Civil Rights and the NAACP
In 1916, Johnson was approached by Joel Spingarn, one of the early white leaders of the NAACP, a literature professor at Columbia, and a proponent of Harlem Renaissance writers. Spingarn urged Johnson to attend a conference on racial issues, and soon after invited him to serve as Field Secretary for the NAACP. Johnson accepted and demonstrated strong organizational talent, increasing the number of local branches and members substantially. He became the NAACP’s first black General Secretary in 1920, and helped define the organization as an effective fighter for civil rights. Under his supervision, the NAACP was successfully involved in most of the critical Jim Crow battles of the time, including the Dyer Anti-Lynching Bill and other attacks on the legal status of segregationist practices.

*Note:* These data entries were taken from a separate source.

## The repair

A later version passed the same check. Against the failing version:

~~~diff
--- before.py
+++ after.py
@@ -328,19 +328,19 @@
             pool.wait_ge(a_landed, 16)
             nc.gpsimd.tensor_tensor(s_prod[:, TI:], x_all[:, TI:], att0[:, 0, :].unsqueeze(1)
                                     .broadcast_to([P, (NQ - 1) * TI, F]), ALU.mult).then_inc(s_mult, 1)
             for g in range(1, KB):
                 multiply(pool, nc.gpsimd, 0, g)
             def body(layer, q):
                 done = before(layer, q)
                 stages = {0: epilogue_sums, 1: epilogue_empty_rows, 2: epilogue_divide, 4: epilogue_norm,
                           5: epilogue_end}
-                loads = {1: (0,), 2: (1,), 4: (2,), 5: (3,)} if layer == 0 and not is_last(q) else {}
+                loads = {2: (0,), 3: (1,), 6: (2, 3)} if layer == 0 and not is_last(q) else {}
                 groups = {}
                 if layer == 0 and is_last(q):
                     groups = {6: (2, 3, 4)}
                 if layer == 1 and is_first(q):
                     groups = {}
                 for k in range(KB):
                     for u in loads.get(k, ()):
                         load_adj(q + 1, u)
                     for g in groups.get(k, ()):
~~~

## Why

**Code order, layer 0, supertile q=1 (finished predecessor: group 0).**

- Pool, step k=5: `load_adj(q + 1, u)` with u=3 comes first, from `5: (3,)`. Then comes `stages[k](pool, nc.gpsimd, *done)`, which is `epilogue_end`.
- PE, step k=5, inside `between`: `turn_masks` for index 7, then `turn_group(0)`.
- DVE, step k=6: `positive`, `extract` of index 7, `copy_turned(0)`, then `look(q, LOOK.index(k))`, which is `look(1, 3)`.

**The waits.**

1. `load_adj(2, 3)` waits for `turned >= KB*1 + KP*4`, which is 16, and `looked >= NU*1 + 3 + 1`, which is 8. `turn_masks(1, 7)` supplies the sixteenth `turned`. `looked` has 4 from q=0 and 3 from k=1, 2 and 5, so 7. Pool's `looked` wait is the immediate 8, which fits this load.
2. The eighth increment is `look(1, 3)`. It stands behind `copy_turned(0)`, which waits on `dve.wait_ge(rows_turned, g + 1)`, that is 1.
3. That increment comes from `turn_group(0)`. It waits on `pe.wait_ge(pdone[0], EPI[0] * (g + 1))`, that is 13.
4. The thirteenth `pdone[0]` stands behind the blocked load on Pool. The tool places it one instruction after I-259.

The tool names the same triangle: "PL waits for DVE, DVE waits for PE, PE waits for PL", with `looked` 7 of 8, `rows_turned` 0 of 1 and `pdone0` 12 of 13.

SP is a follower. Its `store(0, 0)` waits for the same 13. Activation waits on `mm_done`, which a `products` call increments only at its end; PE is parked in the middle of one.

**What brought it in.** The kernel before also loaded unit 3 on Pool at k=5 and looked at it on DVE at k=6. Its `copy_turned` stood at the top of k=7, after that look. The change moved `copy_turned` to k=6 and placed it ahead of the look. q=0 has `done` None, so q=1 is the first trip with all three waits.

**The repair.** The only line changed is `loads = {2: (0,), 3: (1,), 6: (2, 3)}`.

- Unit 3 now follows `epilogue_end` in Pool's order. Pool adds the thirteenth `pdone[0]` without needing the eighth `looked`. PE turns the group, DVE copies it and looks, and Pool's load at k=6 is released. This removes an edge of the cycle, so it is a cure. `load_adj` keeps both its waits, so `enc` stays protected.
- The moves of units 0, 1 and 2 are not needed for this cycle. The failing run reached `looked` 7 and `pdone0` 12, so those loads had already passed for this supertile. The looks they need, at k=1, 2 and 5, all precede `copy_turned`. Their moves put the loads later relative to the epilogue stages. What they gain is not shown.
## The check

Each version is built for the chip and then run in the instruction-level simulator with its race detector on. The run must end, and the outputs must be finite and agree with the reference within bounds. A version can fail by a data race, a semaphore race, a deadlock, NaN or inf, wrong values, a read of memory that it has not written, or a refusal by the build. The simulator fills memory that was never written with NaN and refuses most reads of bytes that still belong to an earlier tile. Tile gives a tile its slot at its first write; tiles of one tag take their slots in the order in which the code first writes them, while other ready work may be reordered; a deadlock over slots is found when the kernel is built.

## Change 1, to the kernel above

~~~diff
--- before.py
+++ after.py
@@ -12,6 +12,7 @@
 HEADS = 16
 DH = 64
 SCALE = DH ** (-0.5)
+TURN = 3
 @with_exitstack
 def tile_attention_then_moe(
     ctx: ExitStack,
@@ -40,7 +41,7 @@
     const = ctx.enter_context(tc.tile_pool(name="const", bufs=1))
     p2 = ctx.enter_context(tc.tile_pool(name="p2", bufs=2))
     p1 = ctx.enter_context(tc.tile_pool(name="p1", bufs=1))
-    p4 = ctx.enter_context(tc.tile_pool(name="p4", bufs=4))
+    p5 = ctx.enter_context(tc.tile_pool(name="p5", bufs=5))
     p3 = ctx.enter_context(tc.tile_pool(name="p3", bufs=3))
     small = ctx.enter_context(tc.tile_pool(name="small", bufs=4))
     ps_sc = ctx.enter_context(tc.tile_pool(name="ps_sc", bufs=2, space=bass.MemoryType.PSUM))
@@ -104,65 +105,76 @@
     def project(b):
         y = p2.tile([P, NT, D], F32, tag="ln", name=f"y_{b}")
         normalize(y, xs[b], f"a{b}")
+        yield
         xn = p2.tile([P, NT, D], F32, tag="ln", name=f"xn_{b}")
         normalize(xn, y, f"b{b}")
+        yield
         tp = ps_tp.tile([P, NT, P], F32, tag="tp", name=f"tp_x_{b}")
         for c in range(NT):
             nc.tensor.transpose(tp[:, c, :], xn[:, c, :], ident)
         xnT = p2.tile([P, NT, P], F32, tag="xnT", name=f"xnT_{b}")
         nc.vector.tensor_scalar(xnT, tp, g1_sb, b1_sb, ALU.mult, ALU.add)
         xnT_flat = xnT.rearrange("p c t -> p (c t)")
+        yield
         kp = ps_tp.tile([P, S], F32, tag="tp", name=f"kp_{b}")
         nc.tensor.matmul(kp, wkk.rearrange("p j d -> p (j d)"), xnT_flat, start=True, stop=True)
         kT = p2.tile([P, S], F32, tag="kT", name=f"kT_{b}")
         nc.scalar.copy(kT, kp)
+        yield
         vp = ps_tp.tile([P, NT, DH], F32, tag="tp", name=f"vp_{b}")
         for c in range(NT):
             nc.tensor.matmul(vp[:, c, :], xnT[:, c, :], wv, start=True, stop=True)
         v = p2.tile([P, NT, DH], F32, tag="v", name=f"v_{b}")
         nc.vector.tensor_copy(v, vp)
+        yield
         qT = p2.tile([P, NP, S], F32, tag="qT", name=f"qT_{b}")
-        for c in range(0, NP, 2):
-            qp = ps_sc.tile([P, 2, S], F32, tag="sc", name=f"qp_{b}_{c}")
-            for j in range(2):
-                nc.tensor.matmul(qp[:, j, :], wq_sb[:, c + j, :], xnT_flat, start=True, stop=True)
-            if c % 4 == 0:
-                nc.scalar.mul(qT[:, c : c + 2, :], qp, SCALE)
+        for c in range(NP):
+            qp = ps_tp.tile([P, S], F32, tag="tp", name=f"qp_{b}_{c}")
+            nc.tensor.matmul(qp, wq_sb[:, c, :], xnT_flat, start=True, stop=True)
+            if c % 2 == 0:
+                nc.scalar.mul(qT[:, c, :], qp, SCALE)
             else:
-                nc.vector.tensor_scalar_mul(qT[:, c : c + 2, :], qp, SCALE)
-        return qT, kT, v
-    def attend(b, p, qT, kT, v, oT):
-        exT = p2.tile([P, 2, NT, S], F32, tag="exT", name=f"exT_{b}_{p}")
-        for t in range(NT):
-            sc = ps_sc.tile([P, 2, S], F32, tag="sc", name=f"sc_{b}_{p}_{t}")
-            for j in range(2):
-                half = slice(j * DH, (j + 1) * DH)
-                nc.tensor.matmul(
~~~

Johnson’s literary career continued, along with his involvement in the Harlem Renaissance. In 1927, The Autobiography of an Ex-Coloured Man was reissued under his name to great interest. He edited The Book of American Negro Poetry, two books of American Negro Spirituals, a history of African Americans in New York called Black Manhattan, and his own poetic magnum opus, God’s Trombones, Seven Negro Sermons in Verse. He was a mentor to younger black writers of the time such as Langston Hughes. By the end of the decade, the demands of his NAACP position became severe. Johnson resigned in 1930, joining the faculty at Fisk University while lecturing widely. His literary output continued with his 1933 autobiography, Along This Way, followed by Negro Americans, What Now? on the merits of integration, and Saint Peter Relates an Incident: Selected Poems, the last two completed in 1934. In 1938, while traveling to his summer home in Maine, Johnson was killed when his car was struck by a train. Over 2,000 people attended his funeral. In addition to his diverse achievements and the emotional legacy of “Lift Every Voice and Sing,” Johnson’s key literary works remain in print, and he is remembered for his role in making the NAACP an effective national organization capable of historic advances in civil rights.